“Saya mau pelayanan tidak boleh lama, tidak ada alasan kamar penuh, semua harus dilayani dengan rata,” tegasnya.
Bobby juga menyebutkan bahwa sebanyak 172 rumah sakit, 619 puskesmas, dan 510 klinik telah dilibatkan untuk mendukung pelaksanaan UHC Prioritas.“Saya mau UHC ini benar-benar bermanfaat dan dirasakan masyarakat,” tambahnya.
Menindaklanjuti arahan tersebut, Bupati Langkat Syah Afandin menegaskan komitmennya untuk memaksimalkan penerapan UHC Prioritas di Kabupaten Langkat.

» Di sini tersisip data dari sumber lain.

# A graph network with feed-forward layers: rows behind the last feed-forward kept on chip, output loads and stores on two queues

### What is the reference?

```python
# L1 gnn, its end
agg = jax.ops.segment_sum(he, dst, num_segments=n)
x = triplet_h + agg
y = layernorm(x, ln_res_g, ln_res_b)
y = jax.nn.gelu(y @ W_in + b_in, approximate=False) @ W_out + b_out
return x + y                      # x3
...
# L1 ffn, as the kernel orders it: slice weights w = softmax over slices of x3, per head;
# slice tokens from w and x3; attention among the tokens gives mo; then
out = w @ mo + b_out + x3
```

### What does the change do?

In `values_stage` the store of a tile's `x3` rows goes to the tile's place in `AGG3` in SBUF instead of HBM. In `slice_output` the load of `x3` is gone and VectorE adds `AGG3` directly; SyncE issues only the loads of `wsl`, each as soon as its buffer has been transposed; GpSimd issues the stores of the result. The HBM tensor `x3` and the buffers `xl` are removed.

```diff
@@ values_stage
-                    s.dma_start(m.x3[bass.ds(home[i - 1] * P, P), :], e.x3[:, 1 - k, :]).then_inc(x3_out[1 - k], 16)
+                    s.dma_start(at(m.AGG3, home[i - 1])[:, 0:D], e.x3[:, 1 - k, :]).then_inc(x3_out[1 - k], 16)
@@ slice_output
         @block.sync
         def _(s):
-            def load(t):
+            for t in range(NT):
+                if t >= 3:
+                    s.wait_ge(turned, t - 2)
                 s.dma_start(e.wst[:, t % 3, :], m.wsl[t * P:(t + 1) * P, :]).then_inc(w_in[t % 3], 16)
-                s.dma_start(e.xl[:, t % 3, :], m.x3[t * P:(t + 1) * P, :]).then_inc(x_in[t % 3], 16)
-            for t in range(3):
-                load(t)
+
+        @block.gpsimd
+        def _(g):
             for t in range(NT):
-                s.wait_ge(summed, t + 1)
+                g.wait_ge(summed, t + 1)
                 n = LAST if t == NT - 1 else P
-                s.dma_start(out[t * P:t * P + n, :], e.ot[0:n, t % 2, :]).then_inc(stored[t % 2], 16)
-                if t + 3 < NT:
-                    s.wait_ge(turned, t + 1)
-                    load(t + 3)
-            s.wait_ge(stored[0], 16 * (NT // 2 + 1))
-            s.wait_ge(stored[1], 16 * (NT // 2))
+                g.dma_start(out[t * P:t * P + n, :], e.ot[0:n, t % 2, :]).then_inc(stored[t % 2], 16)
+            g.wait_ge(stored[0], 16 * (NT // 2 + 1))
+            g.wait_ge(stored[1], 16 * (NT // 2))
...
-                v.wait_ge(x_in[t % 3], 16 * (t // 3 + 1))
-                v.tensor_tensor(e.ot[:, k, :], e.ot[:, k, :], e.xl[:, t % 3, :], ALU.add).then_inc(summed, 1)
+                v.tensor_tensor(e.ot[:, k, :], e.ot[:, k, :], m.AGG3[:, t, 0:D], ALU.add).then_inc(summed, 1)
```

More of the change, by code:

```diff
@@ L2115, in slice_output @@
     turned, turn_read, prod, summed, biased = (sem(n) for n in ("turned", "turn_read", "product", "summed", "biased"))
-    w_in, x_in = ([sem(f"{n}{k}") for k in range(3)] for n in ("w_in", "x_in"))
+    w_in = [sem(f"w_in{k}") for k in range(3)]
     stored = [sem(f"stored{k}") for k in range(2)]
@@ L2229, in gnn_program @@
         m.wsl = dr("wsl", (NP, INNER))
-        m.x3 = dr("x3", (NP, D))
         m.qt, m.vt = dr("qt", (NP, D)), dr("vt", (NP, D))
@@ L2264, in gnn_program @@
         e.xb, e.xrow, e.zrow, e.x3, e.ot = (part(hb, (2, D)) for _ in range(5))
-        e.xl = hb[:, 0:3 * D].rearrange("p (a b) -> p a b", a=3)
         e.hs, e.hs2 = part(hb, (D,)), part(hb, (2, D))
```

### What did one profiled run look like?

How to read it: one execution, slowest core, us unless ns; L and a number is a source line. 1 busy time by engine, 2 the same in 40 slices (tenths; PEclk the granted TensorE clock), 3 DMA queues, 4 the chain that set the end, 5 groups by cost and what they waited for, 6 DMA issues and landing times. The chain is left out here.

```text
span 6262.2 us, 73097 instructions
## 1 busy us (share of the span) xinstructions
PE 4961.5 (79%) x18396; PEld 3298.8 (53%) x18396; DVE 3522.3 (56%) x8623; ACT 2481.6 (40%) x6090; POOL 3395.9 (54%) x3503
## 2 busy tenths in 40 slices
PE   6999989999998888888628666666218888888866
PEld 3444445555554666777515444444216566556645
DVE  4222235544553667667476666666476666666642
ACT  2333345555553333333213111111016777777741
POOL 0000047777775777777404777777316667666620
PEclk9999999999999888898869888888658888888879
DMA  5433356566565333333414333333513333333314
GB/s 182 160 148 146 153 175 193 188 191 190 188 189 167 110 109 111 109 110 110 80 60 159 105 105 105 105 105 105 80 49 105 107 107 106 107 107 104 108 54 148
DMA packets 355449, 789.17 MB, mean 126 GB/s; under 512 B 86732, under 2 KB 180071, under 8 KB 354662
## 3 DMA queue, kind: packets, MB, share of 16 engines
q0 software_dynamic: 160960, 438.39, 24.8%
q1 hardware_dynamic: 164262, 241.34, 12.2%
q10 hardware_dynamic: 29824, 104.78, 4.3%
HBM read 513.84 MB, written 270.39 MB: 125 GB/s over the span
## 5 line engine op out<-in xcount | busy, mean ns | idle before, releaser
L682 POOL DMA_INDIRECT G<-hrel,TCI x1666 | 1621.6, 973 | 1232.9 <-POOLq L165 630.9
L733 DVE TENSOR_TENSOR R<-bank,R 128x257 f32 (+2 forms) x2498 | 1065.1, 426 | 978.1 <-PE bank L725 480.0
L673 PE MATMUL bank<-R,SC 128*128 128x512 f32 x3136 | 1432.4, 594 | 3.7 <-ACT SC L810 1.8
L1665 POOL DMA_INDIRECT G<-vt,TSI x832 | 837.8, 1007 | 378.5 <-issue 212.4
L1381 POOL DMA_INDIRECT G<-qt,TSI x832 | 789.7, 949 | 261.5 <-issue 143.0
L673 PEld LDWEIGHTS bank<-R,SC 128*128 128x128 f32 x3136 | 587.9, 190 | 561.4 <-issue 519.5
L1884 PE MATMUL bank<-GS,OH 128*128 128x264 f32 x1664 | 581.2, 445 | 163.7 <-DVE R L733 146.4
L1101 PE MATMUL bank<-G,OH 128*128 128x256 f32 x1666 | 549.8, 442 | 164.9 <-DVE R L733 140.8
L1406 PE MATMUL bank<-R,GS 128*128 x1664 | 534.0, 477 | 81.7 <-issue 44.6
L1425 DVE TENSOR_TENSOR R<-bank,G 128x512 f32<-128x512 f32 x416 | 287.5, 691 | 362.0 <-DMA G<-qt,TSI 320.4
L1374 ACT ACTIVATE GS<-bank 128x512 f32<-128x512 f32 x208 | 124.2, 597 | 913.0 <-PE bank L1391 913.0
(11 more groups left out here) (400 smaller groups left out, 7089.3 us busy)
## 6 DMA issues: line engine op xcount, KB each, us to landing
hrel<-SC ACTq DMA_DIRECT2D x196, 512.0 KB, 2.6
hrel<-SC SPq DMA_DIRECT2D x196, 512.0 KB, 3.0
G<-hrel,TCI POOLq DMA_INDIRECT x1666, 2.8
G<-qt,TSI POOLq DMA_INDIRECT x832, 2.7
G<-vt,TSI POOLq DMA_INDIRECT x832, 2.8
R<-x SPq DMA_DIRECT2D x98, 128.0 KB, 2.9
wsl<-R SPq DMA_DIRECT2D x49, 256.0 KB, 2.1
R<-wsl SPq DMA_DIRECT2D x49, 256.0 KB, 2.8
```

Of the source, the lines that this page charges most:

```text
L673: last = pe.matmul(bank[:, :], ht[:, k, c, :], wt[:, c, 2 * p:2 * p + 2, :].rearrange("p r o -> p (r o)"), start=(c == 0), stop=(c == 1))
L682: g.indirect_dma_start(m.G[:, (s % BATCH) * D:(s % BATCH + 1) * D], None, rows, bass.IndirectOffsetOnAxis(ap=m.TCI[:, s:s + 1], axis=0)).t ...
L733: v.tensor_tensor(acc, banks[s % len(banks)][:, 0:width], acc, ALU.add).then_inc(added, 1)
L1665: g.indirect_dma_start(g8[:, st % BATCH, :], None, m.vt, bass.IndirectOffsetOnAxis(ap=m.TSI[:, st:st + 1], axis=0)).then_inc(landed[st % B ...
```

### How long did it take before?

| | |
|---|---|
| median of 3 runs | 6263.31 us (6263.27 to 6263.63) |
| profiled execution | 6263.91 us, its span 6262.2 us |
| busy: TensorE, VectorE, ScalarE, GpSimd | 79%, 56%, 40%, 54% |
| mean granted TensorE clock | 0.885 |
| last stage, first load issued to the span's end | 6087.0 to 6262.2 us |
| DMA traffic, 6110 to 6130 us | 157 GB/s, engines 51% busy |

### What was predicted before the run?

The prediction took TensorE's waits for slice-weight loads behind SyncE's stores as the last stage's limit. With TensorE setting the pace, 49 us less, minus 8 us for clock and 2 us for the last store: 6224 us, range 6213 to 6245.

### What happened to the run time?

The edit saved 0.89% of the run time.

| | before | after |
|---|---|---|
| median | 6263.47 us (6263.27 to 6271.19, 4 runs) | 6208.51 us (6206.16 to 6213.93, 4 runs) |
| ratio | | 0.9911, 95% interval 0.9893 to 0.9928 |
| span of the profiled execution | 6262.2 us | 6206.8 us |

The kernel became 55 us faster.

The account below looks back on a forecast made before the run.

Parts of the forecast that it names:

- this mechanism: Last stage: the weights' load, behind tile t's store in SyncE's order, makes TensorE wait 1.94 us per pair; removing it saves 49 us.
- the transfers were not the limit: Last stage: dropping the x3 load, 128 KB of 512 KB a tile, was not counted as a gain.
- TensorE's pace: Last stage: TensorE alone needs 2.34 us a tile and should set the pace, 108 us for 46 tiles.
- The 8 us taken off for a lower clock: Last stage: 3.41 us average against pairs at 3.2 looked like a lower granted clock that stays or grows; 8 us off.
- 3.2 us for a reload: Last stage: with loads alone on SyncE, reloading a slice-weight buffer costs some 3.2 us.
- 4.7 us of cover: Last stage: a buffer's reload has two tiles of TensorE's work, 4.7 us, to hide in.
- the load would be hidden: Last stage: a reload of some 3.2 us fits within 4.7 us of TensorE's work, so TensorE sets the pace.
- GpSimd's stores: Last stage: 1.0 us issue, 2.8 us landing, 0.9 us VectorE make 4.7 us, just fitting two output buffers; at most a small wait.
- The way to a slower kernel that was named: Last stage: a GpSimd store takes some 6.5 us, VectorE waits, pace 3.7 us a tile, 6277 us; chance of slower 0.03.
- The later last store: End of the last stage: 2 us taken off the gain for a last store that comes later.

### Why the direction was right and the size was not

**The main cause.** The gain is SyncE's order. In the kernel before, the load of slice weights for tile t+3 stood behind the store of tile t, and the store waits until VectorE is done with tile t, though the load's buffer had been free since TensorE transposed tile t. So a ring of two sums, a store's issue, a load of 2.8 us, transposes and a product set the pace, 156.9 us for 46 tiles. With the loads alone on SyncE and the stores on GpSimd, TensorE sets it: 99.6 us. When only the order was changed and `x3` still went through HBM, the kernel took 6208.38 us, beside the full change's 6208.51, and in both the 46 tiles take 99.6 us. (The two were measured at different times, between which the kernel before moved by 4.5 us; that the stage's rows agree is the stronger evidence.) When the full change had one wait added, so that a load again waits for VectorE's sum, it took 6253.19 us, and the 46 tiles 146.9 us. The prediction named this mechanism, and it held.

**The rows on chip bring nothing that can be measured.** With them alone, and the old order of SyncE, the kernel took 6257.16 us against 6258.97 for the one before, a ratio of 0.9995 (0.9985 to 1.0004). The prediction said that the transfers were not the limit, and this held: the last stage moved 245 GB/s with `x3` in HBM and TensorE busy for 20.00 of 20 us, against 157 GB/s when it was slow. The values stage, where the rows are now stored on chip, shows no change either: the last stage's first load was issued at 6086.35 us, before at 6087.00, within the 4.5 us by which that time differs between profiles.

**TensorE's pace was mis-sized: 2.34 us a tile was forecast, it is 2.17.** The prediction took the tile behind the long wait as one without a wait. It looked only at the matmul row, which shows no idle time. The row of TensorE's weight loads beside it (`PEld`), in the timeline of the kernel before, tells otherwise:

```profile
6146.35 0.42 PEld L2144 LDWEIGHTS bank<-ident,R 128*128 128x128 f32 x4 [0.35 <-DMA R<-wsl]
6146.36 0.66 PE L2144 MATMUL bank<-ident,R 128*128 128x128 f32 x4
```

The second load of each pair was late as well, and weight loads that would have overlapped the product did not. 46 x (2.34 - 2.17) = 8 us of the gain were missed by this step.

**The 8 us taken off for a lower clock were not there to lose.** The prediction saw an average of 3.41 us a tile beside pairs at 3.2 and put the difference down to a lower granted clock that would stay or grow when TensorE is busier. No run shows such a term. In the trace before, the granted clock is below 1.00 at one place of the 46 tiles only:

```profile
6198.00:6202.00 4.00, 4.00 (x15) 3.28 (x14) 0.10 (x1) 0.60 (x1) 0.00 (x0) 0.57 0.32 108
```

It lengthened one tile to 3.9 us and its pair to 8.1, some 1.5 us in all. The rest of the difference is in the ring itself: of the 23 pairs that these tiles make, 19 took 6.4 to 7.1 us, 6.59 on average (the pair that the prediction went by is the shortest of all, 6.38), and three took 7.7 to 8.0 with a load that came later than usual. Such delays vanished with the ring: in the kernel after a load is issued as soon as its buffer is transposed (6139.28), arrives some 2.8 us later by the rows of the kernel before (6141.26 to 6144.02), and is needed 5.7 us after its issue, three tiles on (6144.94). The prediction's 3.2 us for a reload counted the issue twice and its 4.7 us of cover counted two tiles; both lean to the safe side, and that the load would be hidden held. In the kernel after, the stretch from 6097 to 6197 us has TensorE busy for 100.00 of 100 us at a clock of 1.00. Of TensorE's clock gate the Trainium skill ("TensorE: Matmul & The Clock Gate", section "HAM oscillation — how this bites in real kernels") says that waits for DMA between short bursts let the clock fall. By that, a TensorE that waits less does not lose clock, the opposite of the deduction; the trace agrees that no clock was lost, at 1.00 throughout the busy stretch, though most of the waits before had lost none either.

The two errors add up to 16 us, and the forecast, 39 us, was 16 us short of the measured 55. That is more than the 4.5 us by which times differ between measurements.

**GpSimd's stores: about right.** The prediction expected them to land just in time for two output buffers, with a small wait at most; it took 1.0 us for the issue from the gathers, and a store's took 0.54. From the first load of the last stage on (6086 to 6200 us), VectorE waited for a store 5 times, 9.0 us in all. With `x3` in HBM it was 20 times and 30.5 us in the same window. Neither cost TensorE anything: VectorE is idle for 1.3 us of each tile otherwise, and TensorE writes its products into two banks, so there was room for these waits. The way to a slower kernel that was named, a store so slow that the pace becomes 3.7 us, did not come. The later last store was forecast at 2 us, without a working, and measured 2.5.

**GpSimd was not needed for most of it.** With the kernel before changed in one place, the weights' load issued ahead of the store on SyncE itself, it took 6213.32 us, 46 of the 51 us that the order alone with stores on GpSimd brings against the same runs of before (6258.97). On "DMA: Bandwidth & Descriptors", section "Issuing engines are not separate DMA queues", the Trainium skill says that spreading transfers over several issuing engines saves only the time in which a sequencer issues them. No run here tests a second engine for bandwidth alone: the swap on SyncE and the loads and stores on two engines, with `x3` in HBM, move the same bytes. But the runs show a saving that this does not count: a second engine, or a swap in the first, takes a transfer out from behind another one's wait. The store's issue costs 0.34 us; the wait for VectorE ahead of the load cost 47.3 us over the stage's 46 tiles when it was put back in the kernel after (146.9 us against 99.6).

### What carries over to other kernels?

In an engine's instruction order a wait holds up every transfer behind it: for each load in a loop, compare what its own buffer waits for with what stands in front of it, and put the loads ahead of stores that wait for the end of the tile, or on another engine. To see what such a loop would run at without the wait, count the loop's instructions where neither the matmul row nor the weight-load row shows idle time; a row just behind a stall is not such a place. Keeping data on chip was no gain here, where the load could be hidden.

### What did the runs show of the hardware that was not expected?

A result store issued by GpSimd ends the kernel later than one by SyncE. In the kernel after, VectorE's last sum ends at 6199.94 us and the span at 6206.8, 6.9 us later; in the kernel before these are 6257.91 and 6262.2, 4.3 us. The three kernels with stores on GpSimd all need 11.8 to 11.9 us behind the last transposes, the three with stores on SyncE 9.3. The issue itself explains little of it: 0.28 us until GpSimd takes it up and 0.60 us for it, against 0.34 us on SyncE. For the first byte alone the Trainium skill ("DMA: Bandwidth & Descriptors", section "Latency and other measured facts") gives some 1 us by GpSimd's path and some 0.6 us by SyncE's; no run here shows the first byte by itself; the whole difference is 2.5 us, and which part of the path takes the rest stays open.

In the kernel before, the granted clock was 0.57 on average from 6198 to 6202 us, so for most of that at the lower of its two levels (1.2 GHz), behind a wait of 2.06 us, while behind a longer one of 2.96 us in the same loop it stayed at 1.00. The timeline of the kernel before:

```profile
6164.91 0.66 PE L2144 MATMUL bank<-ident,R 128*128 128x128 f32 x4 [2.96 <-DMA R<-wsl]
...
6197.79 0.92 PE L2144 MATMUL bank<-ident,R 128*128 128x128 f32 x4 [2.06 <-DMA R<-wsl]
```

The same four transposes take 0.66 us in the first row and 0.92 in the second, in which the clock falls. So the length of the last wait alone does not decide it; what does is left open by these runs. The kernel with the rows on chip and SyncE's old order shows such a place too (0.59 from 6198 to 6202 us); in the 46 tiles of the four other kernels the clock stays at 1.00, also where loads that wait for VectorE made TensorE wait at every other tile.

“Kita mendapat tambahan dua unit puskesmas pembantu di Langkat. Ini semakin menambah semangat kita dalam memberikan pelayanan kesehatan terbaik untuk masyarakat Langkat,” ujarnya.
Syah Afandin memastikan penghargaan yang diterima bukan hanya bentuk pengakuan, tetapi sekaligus menjadi dorongan untuk memperluas jangkauan layanan kesehatan dan memastikan masyarakat Langkat mendapatkan pelayanan yang cepat, mudah, dan berkualitas.(rel)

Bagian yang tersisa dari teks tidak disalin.